Re: How to mark up a document other than a web page? from jerven Bolleman on 2023-01-19 (public-bioschemas@w3.org from January 2023)

From: jerven Bolleman <jerven.bolleman@sib.swiss>
Date: Thu, 19 Jan 2023 20:14:07 +0100
To: "LJ.Garcia" <lj.garcia.co@gmail.com>, Franck Michel <fmichel@i3s.unice.fr>, Stian Soiland-Reyes <soiland-reyes@manchester.ac.uk>
Cc: Yvan Le Bras <yvan.le-bras@mnhn.fr>, Carole Goble <carole.goble@manchester.ac.uk>, Dan Bolser <dan.bolser@gmail.com>, public-bioschemas <public-bioschemas@w3.org>, Fabien Gandon <fabien.gandon@inria.fr>
Message-ID: <5d1d38b9-3b30-5c71-c14b-9182804e1a0f@sib.swiss>
Hi Franck,

If the document is a PDF document it can have RDF embedded in it (with 
some limits I believe), this is called XMP.

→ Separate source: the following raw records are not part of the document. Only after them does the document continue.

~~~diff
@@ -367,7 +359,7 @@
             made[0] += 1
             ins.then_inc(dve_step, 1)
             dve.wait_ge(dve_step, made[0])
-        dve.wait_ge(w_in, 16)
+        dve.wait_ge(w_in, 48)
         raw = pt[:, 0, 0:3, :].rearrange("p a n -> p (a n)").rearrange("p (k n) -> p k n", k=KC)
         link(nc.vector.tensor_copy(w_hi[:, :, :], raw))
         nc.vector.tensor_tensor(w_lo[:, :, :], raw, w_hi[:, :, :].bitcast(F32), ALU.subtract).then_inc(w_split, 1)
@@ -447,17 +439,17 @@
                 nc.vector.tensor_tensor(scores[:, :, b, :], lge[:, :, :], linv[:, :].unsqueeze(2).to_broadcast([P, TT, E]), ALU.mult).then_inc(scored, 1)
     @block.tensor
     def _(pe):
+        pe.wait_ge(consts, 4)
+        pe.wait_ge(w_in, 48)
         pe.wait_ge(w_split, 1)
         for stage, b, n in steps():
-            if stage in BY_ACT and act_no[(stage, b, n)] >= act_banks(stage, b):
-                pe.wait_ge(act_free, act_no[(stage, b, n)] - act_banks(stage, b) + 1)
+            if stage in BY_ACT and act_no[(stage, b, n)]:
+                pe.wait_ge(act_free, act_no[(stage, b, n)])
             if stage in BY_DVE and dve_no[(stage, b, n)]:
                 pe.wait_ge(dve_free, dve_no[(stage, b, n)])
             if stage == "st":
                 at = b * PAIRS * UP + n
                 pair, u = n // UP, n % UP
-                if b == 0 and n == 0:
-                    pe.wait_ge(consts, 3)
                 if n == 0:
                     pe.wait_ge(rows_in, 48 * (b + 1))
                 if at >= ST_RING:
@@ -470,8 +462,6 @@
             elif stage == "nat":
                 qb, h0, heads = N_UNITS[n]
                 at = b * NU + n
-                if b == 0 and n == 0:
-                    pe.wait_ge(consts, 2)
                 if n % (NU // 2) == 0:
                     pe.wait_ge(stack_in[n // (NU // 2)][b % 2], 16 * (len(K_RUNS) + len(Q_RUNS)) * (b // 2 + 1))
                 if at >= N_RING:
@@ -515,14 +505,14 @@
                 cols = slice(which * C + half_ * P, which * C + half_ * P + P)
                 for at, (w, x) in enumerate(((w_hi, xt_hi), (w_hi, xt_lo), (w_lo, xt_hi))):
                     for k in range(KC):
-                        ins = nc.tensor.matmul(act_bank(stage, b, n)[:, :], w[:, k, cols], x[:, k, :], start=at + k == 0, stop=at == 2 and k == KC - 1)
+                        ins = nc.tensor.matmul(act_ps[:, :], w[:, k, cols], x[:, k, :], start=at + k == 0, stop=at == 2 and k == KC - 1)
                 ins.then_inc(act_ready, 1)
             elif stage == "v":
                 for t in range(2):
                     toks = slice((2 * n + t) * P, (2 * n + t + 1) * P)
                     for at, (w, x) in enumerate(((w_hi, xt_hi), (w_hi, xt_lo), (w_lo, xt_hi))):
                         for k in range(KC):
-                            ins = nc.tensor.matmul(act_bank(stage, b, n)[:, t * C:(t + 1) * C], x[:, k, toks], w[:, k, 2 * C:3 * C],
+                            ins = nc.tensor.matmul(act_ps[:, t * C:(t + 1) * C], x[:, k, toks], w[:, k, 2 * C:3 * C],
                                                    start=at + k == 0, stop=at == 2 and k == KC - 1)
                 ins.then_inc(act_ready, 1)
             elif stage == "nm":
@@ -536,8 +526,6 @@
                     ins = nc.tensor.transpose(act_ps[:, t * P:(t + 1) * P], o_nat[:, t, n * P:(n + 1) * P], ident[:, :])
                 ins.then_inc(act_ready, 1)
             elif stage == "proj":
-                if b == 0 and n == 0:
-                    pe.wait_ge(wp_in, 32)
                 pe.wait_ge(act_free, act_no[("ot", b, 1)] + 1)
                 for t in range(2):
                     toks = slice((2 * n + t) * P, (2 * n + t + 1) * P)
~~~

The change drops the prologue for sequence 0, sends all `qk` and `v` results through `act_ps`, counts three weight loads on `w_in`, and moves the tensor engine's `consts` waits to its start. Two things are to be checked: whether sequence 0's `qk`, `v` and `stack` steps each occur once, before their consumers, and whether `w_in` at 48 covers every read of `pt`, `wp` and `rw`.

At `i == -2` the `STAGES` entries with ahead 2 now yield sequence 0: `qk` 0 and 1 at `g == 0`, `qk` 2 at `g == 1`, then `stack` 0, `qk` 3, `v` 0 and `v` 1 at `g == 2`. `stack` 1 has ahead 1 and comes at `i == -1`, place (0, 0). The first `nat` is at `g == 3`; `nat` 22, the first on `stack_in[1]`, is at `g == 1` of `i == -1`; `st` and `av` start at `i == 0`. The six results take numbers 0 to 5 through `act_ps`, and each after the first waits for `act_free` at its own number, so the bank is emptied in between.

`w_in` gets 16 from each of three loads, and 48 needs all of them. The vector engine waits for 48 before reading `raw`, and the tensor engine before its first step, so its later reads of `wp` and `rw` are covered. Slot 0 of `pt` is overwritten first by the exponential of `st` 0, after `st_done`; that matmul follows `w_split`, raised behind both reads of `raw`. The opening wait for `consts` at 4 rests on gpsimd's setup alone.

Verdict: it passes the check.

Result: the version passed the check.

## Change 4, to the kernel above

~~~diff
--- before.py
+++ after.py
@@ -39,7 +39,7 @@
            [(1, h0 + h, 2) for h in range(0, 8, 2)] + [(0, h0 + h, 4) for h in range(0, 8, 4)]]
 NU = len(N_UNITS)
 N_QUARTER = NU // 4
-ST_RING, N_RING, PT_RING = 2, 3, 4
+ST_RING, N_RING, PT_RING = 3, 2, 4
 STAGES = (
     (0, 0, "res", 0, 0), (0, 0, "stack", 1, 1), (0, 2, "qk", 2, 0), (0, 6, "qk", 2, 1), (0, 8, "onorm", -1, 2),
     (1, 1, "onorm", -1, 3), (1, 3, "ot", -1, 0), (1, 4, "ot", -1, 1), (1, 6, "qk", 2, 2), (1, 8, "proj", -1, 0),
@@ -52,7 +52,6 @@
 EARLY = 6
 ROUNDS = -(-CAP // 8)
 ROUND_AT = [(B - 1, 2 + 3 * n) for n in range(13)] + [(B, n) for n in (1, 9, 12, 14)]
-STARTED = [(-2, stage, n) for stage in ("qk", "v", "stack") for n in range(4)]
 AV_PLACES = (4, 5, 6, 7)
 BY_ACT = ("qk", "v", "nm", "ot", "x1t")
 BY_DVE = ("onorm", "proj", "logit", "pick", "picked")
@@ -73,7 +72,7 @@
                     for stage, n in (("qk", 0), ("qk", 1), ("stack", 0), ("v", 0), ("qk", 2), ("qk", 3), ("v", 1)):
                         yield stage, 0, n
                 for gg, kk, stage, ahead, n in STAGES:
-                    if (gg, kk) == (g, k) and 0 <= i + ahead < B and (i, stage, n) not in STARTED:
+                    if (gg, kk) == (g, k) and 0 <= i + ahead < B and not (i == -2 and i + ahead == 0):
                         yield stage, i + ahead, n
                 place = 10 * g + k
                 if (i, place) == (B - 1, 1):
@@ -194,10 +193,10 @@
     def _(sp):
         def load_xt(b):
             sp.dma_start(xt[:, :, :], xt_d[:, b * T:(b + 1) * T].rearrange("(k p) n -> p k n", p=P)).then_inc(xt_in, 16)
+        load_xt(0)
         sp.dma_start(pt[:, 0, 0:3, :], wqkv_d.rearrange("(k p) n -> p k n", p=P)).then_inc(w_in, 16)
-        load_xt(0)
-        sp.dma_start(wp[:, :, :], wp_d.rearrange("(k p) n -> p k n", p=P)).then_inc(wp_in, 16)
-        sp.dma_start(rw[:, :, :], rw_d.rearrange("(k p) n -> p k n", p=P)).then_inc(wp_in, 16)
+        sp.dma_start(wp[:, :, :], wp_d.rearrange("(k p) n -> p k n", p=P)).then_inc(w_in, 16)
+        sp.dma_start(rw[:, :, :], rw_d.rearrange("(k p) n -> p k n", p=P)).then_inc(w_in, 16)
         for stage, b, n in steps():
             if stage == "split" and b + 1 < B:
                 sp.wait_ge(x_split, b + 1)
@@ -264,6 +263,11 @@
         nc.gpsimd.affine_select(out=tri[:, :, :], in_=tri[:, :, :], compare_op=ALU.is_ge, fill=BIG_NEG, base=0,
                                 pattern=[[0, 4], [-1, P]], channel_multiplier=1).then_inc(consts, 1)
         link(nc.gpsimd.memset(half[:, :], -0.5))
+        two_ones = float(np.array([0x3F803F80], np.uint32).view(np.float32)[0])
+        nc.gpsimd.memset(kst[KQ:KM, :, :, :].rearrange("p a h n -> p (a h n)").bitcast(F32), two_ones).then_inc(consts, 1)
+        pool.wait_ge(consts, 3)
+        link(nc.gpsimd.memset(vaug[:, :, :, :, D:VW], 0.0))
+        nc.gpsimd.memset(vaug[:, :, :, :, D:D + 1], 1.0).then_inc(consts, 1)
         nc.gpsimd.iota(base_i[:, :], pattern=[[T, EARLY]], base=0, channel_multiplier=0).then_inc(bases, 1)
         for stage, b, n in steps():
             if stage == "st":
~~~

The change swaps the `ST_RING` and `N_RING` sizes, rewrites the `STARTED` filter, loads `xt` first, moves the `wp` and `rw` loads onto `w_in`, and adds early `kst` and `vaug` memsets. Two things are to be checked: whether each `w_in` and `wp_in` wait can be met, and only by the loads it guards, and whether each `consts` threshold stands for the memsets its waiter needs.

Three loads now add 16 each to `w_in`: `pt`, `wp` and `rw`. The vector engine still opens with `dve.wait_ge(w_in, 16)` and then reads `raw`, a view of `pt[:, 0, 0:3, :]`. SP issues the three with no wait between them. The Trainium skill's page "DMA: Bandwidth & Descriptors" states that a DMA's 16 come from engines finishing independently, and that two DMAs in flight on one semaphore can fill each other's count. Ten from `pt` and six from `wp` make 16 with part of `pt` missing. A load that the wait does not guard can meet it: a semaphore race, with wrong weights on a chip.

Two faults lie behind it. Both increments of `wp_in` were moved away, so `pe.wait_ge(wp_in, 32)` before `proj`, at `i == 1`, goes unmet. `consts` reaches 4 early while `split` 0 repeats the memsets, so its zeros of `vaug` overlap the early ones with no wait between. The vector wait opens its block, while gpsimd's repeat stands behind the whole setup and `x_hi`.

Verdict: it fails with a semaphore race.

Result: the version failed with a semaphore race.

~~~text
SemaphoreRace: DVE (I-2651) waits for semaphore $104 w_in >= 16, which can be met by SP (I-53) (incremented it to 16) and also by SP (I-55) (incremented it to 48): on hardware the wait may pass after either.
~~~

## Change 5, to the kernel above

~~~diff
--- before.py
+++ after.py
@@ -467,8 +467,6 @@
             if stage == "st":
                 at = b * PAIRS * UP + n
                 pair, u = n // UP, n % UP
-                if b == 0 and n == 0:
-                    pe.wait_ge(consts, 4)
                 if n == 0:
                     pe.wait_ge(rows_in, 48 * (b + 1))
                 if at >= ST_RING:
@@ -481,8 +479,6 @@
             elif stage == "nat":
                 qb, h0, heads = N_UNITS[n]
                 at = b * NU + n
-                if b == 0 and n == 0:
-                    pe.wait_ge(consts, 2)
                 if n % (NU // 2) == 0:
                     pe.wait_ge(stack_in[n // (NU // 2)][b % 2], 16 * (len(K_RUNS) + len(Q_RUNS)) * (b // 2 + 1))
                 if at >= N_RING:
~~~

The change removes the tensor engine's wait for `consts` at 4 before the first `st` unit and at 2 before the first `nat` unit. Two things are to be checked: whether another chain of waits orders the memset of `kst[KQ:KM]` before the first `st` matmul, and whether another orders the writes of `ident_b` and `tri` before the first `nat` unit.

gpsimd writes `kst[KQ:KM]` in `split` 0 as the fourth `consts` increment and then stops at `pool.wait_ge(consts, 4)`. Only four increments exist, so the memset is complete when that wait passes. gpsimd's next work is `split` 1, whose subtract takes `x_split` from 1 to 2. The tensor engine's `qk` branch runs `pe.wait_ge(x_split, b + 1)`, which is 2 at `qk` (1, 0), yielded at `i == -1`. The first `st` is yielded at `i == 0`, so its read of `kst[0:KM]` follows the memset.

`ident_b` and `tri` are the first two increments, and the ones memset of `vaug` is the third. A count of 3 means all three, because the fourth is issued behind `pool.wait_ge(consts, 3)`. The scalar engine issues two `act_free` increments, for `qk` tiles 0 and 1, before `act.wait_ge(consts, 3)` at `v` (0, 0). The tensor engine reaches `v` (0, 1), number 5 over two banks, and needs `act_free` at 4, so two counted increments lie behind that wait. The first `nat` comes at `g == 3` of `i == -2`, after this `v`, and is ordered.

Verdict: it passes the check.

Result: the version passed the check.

For the open document family of file formats I know the metadata is also 
based on RDF, so you can just add schema.org markup in RDF/XML. For XLSX 
as produced by Excel you might be able to do something in its packaging 
but I don't think that is widely supported.

For SVG one can use RDFa (which we do for www.swissbiopics.org).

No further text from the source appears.